A primeira coisa é que falar de Cachaça é falar de Cachaça, e não de vodka, whisky ou vinho. A Cachaça tem suas peculiaridades, e não precisa, de maneira alguma, se utilizar do vocabulário, das denominações, das frescuras ou ações de marketing de outras bebidas alcoólicas. Em outras palavras, a Cachaça não precisa falar em “harmonização”, “degustação”, “clube do whisky, ops, da Cachaça”, usar termos como “twist”, “ice”, etc. Pense bem, cada uma destas “palavras” ou “coisas” faz você lembrar de uma bebida: vinho, vodka, whisky… Para quê isto se a Cachaça pode ter as suas próprias invenções?

Mistura natural com frutas e especiarias: azulada, “Gabriela” (cravo e canela), gengibre, mel e limão, etc, maneiras diferentes de bebê-la (dentro de uma cuia, de um bambu, vai aí?), envelhecida no próprio tonel no barzinho, etc. A Cachaça tem um vasto território com várias possibilidades que diferem do universo das outras bebidas alcoólicas e a fazem especial também – falta só nomear tudo isto de uma maneira bacana e genuína. Não precisa se “inspirar” nas outras de maneira tão pouco criativa.

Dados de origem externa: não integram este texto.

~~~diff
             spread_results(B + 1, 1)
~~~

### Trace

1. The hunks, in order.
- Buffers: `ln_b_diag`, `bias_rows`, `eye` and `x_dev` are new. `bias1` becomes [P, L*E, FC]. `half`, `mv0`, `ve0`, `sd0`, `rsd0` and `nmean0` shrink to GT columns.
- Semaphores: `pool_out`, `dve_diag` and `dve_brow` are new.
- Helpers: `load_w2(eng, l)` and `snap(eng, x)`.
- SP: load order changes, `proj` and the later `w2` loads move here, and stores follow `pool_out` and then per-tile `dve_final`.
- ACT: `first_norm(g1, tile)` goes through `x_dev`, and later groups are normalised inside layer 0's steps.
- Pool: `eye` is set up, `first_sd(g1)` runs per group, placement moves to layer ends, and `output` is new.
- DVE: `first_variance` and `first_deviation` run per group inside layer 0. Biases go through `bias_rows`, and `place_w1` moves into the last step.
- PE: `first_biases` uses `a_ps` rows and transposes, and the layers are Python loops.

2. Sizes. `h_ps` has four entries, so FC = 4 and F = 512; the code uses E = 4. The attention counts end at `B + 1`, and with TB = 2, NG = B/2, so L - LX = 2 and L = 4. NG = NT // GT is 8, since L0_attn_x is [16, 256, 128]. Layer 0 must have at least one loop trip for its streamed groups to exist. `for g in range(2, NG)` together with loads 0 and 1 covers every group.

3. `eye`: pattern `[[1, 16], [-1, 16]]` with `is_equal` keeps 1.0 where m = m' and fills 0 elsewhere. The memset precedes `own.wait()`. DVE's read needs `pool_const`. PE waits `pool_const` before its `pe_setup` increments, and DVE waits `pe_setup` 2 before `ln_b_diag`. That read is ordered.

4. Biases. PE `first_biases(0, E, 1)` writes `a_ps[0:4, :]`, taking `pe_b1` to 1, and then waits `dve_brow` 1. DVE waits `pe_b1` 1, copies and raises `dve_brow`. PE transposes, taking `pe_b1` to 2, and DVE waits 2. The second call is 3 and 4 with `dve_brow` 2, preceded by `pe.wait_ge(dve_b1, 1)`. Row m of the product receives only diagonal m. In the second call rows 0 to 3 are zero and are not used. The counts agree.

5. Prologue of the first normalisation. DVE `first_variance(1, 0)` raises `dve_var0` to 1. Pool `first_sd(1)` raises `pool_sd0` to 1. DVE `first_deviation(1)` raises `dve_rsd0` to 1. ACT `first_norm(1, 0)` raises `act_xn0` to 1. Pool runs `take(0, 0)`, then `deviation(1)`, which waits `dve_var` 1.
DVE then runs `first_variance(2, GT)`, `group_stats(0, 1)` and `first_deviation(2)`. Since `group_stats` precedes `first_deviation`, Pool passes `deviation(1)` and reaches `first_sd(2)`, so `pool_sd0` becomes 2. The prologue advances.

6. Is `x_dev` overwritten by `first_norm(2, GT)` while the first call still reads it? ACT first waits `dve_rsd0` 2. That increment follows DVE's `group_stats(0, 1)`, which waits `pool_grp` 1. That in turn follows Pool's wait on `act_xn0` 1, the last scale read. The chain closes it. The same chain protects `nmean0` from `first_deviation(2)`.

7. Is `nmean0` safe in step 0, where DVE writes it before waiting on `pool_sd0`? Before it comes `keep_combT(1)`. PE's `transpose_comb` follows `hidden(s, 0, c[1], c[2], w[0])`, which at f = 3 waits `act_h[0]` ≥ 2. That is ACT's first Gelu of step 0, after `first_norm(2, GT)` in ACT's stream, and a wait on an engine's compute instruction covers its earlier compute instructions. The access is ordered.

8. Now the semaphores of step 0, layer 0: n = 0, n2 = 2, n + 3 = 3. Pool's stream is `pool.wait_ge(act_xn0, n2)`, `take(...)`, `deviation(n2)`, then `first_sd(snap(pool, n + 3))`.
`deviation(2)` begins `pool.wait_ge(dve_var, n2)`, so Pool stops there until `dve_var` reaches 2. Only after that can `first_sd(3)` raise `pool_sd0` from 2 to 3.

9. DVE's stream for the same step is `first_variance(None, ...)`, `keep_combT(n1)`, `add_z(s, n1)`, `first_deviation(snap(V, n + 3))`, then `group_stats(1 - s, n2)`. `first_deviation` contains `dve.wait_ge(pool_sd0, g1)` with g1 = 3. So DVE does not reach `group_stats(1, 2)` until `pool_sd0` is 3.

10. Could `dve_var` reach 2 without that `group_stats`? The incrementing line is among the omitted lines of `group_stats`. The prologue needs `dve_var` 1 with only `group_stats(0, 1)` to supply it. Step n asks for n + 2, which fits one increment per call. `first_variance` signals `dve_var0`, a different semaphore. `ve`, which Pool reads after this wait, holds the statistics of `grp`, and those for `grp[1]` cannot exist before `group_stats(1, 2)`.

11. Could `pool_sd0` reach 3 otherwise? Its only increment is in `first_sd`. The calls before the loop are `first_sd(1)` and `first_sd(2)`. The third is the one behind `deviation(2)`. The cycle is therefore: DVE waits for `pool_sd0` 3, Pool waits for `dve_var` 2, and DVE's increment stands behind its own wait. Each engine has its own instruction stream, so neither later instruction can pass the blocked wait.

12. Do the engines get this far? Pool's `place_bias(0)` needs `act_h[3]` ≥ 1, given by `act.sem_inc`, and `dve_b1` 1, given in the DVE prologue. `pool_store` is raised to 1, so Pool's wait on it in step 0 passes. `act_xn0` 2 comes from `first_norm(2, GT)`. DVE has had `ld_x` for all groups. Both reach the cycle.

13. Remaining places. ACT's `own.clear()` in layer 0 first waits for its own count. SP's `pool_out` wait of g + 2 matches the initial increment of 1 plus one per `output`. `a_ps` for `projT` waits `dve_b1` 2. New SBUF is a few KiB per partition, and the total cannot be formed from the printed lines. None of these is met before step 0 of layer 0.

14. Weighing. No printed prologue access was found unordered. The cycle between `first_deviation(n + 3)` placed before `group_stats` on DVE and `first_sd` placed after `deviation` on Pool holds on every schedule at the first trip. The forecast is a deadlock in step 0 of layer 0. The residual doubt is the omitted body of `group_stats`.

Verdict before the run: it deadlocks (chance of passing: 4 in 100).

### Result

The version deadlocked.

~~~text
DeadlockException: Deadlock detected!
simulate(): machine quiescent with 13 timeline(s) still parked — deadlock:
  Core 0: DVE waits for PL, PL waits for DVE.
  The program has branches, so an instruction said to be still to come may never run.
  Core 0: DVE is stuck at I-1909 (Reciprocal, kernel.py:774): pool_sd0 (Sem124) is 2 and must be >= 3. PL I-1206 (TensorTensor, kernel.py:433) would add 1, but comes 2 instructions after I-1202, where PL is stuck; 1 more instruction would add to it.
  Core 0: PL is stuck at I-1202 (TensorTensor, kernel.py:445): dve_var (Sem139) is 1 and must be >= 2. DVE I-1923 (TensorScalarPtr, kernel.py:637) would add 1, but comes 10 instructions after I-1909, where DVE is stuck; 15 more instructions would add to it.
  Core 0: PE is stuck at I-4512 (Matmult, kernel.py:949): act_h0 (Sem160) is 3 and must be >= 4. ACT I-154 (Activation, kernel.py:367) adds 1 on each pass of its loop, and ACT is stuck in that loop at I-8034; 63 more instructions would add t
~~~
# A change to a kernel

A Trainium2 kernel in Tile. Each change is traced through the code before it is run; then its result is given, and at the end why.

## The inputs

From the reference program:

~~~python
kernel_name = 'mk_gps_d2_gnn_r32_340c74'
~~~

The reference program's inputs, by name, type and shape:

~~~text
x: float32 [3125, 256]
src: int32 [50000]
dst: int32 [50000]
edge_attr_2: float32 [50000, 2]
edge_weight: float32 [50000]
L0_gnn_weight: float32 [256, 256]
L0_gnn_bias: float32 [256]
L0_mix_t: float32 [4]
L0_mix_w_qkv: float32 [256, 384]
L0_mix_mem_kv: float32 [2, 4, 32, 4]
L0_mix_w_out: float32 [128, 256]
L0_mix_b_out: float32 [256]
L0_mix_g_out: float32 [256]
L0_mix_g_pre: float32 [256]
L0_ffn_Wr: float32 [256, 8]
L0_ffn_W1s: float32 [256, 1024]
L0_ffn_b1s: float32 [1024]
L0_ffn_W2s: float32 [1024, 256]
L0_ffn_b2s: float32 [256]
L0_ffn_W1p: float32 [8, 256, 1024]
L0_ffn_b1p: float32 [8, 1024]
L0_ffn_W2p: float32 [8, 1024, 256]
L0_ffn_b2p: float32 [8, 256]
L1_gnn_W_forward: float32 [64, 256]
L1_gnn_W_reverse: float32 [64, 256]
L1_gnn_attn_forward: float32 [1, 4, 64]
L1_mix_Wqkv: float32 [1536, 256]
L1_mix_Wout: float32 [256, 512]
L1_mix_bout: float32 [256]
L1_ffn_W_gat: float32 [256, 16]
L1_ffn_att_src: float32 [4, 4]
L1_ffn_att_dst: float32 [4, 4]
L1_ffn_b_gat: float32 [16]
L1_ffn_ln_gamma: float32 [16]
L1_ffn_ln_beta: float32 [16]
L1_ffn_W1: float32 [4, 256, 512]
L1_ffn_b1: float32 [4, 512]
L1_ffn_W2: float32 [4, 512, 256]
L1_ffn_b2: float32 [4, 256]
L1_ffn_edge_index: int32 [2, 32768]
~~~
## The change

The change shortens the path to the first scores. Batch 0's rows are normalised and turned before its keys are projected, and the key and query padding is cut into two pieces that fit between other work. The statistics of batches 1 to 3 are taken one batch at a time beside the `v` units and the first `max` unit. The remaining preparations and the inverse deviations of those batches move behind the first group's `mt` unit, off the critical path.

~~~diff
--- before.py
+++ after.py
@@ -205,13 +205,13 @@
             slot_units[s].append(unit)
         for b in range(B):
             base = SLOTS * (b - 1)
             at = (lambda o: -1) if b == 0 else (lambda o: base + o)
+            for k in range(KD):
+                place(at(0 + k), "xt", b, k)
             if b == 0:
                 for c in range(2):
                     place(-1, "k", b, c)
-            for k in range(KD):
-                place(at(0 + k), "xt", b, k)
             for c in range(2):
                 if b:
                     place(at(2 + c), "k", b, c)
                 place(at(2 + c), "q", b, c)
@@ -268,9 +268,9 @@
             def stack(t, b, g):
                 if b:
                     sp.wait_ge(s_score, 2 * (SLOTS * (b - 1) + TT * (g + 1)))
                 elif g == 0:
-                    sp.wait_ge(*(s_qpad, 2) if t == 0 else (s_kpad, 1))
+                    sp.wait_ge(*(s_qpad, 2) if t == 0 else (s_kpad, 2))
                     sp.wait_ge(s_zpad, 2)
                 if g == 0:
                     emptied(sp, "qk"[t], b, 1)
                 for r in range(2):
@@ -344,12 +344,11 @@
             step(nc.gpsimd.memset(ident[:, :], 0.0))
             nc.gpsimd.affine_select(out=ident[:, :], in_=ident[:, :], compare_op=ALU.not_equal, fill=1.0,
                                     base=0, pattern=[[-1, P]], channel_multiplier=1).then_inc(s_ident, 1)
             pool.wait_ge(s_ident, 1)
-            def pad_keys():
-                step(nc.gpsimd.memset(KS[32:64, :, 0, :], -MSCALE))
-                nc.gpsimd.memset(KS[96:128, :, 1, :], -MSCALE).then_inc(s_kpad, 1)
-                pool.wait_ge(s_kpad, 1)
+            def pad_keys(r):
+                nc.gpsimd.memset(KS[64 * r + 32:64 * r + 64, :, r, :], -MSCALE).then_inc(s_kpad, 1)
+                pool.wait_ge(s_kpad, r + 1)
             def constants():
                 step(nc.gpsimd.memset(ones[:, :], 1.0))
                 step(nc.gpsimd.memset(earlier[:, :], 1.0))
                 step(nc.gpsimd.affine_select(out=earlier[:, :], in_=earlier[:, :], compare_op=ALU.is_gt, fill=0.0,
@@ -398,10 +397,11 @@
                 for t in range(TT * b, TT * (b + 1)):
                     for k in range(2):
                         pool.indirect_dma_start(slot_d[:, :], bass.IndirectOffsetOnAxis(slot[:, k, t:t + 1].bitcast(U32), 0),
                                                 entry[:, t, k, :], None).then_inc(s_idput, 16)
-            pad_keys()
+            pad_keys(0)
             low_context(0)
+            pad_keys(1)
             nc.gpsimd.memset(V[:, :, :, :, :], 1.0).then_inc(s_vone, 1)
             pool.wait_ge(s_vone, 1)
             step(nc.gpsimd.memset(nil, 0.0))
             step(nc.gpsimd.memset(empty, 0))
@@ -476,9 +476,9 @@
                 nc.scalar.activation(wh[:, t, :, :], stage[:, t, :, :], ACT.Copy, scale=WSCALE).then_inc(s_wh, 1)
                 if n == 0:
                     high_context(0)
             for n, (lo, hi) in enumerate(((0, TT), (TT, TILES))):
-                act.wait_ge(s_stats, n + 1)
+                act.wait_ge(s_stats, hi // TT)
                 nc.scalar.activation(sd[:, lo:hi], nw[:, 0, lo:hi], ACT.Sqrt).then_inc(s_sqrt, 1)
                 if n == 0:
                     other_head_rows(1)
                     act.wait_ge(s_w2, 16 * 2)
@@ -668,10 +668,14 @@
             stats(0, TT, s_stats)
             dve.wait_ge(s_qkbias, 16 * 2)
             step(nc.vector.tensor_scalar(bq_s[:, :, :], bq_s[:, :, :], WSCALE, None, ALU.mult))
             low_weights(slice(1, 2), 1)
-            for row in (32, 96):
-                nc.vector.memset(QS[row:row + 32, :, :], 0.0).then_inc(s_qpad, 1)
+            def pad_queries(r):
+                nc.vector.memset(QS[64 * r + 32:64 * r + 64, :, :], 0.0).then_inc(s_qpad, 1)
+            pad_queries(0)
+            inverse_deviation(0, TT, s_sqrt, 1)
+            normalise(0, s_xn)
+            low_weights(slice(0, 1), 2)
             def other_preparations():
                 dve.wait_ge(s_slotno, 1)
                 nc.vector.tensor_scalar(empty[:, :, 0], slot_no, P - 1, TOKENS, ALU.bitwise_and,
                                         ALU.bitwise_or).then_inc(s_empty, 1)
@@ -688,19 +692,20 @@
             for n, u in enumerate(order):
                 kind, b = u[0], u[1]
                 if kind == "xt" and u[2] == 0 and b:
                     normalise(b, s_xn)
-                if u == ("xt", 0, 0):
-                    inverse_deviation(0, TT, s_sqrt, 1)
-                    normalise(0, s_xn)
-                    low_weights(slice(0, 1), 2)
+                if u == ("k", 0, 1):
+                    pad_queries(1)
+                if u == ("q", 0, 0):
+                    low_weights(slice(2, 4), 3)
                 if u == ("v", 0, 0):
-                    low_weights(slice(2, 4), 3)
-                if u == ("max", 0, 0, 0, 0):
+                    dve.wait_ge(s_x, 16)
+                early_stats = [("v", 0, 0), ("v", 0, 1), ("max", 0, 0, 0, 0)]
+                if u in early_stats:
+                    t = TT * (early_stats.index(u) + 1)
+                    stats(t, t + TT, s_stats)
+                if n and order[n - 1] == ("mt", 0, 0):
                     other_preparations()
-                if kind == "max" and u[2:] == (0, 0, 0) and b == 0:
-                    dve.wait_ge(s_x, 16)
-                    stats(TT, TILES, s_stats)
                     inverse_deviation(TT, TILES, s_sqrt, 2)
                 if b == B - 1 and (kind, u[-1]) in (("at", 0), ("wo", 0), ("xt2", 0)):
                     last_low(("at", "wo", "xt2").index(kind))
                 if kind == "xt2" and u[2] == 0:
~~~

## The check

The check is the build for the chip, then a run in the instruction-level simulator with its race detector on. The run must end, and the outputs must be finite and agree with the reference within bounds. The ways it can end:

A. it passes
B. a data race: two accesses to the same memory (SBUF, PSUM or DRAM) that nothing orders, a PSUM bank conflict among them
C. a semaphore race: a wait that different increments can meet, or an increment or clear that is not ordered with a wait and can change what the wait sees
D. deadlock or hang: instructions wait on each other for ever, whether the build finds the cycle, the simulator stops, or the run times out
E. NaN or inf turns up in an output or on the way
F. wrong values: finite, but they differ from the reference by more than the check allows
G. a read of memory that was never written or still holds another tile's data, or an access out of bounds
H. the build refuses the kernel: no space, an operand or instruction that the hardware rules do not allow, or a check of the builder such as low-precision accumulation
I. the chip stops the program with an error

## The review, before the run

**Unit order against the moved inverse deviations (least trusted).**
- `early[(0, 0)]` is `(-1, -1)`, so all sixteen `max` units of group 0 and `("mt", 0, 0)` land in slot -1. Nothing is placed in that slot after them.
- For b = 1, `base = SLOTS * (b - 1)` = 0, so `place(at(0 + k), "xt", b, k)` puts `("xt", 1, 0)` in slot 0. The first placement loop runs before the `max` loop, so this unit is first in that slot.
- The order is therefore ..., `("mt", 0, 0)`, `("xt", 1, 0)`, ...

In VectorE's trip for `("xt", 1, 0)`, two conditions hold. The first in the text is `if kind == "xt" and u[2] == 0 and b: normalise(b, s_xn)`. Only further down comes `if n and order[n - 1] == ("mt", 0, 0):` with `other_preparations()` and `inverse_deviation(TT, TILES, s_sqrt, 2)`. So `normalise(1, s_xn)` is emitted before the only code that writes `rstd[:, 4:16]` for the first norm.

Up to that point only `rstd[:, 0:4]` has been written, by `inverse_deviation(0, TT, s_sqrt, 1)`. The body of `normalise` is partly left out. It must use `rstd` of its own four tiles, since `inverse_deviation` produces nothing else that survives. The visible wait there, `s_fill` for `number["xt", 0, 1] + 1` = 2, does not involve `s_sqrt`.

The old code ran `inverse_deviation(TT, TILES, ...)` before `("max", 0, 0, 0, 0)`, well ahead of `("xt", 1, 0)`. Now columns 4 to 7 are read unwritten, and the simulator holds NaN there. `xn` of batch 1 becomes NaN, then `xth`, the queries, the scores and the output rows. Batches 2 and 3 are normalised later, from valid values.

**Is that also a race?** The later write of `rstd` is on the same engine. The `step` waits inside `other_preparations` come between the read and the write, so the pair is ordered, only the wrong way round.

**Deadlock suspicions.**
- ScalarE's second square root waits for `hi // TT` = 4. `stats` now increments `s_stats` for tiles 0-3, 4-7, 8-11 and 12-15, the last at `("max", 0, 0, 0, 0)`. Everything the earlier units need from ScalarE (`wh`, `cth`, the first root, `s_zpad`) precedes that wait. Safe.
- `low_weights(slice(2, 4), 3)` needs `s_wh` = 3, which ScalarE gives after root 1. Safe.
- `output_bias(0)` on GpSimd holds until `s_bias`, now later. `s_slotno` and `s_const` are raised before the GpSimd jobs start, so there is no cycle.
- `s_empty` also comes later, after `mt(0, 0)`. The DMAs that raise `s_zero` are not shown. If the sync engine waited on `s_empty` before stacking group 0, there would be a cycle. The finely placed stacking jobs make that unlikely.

Agora, por outro lado, há algo sim que a Cachaça deve “copiar” das outras categorias (P.S: categoria é um termo que a gente usa para falar dos diferentes “tipos” de produtos no mercado, ok? Não tem nada a ver com a ideia de que um produto seja de melhor “categoria” que outro). Se sou contra algumas iniciativas que copiam outras bebidas alcoólica, sou totalmente a favor de ver a Cachaça nos mesmos lugares, com os mesmos preços, com o mesmo respeito e com os mesmos cuidados e “elegância” reservados à bebidas como a vodka ou o uísque. Mas a seu modo.

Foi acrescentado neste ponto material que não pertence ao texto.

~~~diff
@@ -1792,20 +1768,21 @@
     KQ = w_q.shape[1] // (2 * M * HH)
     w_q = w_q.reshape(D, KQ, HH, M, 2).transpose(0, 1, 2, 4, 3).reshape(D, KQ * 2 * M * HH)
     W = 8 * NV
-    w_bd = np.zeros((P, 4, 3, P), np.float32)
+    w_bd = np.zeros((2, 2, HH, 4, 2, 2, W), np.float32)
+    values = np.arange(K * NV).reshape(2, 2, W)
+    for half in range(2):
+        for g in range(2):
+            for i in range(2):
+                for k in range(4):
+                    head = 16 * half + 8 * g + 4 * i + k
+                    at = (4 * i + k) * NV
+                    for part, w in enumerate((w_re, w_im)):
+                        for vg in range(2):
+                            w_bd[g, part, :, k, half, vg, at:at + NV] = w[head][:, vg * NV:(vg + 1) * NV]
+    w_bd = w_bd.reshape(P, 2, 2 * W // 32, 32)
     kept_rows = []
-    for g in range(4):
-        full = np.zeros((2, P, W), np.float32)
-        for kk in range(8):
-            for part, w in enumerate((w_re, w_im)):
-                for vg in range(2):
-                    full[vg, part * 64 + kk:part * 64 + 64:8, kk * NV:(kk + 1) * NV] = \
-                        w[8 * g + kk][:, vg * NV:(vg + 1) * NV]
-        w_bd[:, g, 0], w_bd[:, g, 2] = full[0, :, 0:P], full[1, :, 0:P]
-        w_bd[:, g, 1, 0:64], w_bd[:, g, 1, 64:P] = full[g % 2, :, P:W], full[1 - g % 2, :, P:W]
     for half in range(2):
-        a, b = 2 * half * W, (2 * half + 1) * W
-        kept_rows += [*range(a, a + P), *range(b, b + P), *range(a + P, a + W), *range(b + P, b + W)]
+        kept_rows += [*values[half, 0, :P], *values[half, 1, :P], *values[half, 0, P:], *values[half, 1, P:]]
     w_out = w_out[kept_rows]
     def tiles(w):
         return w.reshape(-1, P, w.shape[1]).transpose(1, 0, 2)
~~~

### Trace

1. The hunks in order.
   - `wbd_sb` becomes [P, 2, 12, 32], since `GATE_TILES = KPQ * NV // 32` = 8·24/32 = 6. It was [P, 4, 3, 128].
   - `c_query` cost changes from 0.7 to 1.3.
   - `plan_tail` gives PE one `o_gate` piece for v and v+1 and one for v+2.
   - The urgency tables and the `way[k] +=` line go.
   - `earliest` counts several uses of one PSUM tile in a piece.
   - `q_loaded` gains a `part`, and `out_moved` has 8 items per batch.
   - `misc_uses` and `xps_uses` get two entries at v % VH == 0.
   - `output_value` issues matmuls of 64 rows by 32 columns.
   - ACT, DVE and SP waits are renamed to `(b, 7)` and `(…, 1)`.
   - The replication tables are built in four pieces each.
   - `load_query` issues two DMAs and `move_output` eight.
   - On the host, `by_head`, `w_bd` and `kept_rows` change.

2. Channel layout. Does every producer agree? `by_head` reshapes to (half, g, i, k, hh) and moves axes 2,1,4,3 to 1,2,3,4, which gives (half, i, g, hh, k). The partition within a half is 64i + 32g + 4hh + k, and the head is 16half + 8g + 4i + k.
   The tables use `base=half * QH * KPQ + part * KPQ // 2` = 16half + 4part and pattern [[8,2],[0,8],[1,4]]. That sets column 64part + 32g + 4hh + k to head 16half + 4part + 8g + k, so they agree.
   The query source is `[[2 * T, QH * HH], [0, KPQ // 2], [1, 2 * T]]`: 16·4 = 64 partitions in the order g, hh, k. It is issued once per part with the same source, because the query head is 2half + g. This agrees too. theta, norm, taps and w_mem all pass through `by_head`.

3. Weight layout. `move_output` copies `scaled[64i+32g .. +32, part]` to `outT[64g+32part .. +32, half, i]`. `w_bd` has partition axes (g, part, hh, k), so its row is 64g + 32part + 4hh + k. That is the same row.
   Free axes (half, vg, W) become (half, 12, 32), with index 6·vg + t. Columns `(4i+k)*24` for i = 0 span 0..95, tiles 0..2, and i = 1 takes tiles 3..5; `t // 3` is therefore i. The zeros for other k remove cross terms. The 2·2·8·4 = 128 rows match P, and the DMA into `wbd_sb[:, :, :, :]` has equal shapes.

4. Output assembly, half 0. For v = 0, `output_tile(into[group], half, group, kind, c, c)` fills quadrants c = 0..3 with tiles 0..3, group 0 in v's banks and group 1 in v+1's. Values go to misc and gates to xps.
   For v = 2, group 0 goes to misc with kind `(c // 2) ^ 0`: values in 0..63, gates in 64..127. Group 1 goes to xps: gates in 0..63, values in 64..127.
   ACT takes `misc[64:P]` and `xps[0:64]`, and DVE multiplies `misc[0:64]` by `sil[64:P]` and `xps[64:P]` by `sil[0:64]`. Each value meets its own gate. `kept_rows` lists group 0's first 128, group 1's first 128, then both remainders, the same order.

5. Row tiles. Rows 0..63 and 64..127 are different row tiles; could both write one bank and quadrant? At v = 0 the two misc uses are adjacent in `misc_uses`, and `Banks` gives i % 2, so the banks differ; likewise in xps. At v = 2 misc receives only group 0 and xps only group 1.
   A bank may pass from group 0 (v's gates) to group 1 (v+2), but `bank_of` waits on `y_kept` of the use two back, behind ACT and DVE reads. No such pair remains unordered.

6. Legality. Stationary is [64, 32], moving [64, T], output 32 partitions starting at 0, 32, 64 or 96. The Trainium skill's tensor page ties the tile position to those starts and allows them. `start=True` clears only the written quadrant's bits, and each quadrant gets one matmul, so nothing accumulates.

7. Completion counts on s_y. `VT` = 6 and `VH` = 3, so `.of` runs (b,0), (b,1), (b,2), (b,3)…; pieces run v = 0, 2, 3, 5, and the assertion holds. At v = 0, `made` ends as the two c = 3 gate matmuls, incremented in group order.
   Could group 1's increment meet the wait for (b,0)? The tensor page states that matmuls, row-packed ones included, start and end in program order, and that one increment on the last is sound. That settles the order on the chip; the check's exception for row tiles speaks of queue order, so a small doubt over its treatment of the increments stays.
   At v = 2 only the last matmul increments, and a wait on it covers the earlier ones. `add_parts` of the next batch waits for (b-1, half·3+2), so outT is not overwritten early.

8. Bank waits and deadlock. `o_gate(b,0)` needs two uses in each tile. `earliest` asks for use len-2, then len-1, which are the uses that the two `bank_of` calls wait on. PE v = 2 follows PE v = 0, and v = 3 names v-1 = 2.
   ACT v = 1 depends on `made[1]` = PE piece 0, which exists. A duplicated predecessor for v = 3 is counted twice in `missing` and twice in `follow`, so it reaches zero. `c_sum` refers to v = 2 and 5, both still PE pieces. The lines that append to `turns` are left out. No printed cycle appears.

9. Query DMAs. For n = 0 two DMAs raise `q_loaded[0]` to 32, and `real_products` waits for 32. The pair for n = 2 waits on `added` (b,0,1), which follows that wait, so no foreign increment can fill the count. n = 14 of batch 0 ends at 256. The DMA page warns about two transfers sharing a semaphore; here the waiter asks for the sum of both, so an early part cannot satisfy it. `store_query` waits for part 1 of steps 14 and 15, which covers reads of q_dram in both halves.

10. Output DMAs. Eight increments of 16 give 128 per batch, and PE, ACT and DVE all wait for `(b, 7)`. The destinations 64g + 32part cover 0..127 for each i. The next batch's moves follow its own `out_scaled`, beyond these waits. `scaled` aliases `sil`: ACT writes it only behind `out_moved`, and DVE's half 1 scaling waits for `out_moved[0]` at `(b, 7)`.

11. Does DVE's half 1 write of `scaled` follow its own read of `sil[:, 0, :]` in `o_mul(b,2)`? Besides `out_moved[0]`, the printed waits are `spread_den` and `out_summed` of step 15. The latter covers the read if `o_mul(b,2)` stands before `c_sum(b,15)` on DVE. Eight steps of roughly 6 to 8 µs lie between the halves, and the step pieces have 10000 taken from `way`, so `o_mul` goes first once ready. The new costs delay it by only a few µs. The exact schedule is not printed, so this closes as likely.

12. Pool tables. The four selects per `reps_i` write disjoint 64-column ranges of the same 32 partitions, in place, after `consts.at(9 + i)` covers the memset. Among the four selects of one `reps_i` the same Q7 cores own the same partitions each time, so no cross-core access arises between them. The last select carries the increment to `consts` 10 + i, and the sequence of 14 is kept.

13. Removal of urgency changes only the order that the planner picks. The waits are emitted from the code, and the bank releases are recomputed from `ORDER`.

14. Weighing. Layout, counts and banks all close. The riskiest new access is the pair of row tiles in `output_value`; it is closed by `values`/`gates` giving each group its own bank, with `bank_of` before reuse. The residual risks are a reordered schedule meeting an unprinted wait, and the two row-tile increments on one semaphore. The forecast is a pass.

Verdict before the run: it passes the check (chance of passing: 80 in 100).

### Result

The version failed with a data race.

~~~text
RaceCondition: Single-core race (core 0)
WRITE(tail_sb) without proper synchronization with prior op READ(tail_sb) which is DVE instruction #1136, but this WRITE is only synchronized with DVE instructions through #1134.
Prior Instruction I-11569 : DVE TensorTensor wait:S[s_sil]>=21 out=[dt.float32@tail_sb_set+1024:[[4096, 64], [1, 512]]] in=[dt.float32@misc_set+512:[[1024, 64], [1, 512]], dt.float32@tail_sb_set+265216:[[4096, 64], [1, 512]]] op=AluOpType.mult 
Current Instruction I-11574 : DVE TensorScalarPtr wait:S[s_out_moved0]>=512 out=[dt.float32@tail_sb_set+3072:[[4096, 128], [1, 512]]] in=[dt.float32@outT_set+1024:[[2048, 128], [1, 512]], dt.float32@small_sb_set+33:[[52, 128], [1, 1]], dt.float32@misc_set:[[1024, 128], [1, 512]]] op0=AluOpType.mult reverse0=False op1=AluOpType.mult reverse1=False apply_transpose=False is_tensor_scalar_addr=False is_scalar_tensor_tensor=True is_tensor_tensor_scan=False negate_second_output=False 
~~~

Aí fica a pergunta: falar em valorizar a Cachaça é então elitizá-la? Sim e não. Não porque não quer dizer tornar a Cachaça uma bebida “SÓ” de rico, e com toda aquela “frescura”. Sim porque é sim, torná-la uma bebida “também” valorizada pelas pessoas que consomem bebidas alcoólicas como o whisky ou a vodka em ocasiões de lazer. Muitas vezes este cara aí não “rejeita” a Cachaça – ou seja, diz que gosta sim quando lhe perguntam sobre ela. No entanto, são raras as vezes em que ele a consome. Mas a Cachaça tem para tudo não ser apenas aquela bebida que ele compra uma vez a cada dois anos quando viaja para Minas ou para o interior do país, que ele toma uma vez no sítio do amigo, ou que, embora não rejeite, simplesmente esquece que existe ao pedir sua “caipirinha” (com “c” minúsculo quando não tem Cachaça!). Valorizar a Cachaça é trazê-la ao cenário de consumo mais valorizado das bebidas alcoólicas hoje – e, mais importante, fazer isto a seu próprio modo. Um modo que a gente ainda vai ter que descobrir mais ao certo qual ele é: o jeito Cachaça de se valorizar a Cachaça.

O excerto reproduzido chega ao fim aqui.